Recruiting new customers is no small task. One Florida dentist meets the challenge by using a mix of tried-and-true and out-of-the-box marketing methods.
Recruiting new customers is no small task. Consider the plight of car dealerships. According to statistics from R.L. Polk Company, the average car on American roads is now close to 11 years old. And J.D. Power and Associates reports that the average trade-in at new-car dealerships is now 6.5 years old.
So, it’s critical for car dealerships to cultivate relationships with new customers.
The same is true for dentists and new patients.
“You always have to get new mouths in the door or your practice is going to shrivel up,” says Daniel Greenstein, DDS, with Mizner Park Dental, in Boca Raton, FL. “Aside from the recall for hygiene, which financially isn’t a high-ticket item, once you’ve done the dentistry on someone they don’t need more for quite a while.”
To address that dilemma, Greenstein and his colleagues have employed some traditional and some not-so-traditional strategies.
All In
Greenstein is a most gregarious individual. He’s active in the community, and routinely dispenses his business card. He even leaves his card when paying the bill at a local restaurant.
But Greenstein doesn’t go it alone.
“From an internal marketing perspective, it’s important to make sure your staff is promoting you,” he says.
That means referring their family and friends. Asking satisfied patients to write online reviews, or providing them with several business cards to distribute.
“There’s a Starbucks right here in our plaza,” Greenstein explains. “When my staff goes there, they’ll give a card to the people who wait on them. We try to make sure [our staff] are ambassadors and help spread the word.”
He and his staff routinely ask new patients how they learned about the practice so that the practice may thank the individual who provided the referral. But Greenstein also acknowledges more can be done in this area.
“Before the Internet and social media, back in the days when yellow pages, mailers and coupons were the only way to meet new patients, we had three phone lines and one of them became our marketing line,” he says. “Whenever that line rang, we knew it came from the yellow pages ad or a coupon. But today we should be better at keeping track of where new patients come from.”
Outside the Box
In real estate, everything is about location. That’s one of the challenges Mizner Park Dental also faces. The practice is located on the third floor of an upscale shopping plaza with no signage above the shops.

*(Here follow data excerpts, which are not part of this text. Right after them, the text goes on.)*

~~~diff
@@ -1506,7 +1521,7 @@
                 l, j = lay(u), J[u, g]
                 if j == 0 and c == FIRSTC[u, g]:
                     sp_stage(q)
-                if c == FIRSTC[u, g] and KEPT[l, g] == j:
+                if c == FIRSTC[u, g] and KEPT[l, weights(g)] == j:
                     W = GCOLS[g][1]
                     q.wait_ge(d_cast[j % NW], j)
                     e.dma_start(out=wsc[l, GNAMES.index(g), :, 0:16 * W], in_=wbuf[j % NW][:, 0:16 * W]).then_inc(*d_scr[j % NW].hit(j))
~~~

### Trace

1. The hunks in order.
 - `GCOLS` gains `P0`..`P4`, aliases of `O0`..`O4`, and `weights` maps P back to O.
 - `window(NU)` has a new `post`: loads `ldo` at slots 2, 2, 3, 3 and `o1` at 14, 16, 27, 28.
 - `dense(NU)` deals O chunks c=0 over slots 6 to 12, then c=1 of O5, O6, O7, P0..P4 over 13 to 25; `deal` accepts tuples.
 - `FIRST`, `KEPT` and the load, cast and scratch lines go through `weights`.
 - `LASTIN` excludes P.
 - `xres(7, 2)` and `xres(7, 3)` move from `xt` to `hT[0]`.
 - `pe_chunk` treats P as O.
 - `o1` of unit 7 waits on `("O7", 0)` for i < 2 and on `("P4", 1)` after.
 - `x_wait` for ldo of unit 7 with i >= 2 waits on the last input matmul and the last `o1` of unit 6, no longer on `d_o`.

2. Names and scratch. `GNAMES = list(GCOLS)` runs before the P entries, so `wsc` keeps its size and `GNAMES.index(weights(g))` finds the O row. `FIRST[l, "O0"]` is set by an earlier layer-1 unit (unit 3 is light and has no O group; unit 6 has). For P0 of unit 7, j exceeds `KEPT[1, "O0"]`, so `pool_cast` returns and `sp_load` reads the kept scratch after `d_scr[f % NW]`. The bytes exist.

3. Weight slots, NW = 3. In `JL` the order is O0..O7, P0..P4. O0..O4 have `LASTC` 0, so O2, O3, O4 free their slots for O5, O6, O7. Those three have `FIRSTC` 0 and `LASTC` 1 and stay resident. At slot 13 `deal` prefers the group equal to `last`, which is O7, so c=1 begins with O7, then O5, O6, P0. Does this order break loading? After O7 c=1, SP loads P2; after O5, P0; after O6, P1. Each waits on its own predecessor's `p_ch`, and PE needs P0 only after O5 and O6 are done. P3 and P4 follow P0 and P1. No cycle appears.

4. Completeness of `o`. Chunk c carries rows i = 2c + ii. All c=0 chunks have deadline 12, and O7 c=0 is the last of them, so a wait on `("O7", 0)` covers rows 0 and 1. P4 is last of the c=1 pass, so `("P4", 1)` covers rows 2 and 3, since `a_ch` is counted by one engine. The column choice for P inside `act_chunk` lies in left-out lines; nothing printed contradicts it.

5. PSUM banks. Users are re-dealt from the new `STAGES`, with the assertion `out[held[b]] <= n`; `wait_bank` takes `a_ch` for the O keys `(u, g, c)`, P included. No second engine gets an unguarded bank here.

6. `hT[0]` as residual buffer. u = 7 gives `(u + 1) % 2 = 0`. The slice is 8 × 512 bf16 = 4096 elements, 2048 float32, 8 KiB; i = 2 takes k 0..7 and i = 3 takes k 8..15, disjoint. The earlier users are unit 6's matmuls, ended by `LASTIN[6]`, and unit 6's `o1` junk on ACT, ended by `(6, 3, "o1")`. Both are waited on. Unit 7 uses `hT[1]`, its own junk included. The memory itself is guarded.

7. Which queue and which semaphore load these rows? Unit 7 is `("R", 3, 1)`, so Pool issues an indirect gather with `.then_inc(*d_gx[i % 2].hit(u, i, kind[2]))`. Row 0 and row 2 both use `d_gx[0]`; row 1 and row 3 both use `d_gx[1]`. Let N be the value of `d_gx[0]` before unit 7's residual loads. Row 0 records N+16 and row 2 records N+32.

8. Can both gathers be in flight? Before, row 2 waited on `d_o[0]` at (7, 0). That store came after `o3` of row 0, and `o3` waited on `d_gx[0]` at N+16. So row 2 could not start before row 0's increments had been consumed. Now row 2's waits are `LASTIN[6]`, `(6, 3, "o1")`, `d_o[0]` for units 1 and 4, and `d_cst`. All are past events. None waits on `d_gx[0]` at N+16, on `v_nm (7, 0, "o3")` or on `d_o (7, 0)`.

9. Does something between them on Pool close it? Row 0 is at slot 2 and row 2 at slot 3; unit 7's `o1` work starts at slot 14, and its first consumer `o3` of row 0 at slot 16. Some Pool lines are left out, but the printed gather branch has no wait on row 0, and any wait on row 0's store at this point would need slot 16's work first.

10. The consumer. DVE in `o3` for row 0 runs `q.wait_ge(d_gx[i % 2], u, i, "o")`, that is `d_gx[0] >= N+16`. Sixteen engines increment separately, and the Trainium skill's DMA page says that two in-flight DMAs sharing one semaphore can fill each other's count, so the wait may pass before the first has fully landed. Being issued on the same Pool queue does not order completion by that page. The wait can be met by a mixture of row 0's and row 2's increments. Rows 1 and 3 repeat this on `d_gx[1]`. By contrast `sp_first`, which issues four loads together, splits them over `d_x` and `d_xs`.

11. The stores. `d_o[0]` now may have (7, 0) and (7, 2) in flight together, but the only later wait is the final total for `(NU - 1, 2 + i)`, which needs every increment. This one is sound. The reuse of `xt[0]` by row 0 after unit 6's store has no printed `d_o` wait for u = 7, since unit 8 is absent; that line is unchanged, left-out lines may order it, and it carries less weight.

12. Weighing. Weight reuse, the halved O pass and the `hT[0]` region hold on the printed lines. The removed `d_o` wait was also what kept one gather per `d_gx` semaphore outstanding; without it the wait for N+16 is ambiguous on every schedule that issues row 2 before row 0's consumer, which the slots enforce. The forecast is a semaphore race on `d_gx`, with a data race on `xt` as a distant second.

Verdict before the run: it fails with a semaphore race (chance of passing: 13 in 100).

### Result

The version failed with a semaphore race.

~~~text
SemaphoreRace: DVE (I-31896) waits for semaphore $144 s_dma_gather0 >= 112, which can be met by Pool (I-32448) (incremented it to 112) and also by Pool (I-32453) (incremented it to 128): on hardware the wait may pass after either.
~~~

“We’re buried upstairs,” Greenstein says. “I’ve bugged [the landlord] for years to give us a sign; even a little sign in the elevator, and they won’t. It makes me crazy.”
Crazy like a fox, that is. Greenstein and his colleague have a marketing car; a Fiat that is wrapped with the practice’s logo and phone number, and they take turns driving it around town.
“We try to park it in front of Starbucks, because there’s a lot of traffic there.”
And then there’s Greenstein’s comedy show, which he doesn’t specifically use to promote himself as a dentist, but the residual benefits are clear.
Back in the early 1990s, local restaurants and bars would put up a microphone one night a week and call themselves a comedy club. Greenstein began doing comedy bits making fun of dentists, insurers, and the like, and one day he was spotted by staff from America’s Funniest People television show.
“They wanted to film me,” he recalls. “I came in second and won $5,000. They had a public relations team, and that got me press locally.”
Greenstein went on to win a local fundraising event for multiple sclerosis called Boca’s Got Talent, and that earned him even more publicity. He has since been on National Public Radio, entertains at dental meetings around the country, and finished second in a contest promoted by Colgate called America’s Funniest Dentist.
“It’s an unorthodox way to meet new patients,” he says. “I often mention my phone number during my act—in English, Spanish and French.”
Solid Backing
Mizner Park Dental also engages in a wide range of traditional methods of recruiting new patients, including renting booths at local health fairs and community events, and having staff on hand to distribute small handouts, talk about teeth whitening, and engage the community.
“You have to have staff behind you,” Greenstein says. “We attend these events maybe twice a year. Sometimes they’re great, and sometimes they’re a dud. But two years later a new patient might come in, and when I ask how they heard about us, they say they still had the card from our booth at the health fair. So, you never know.”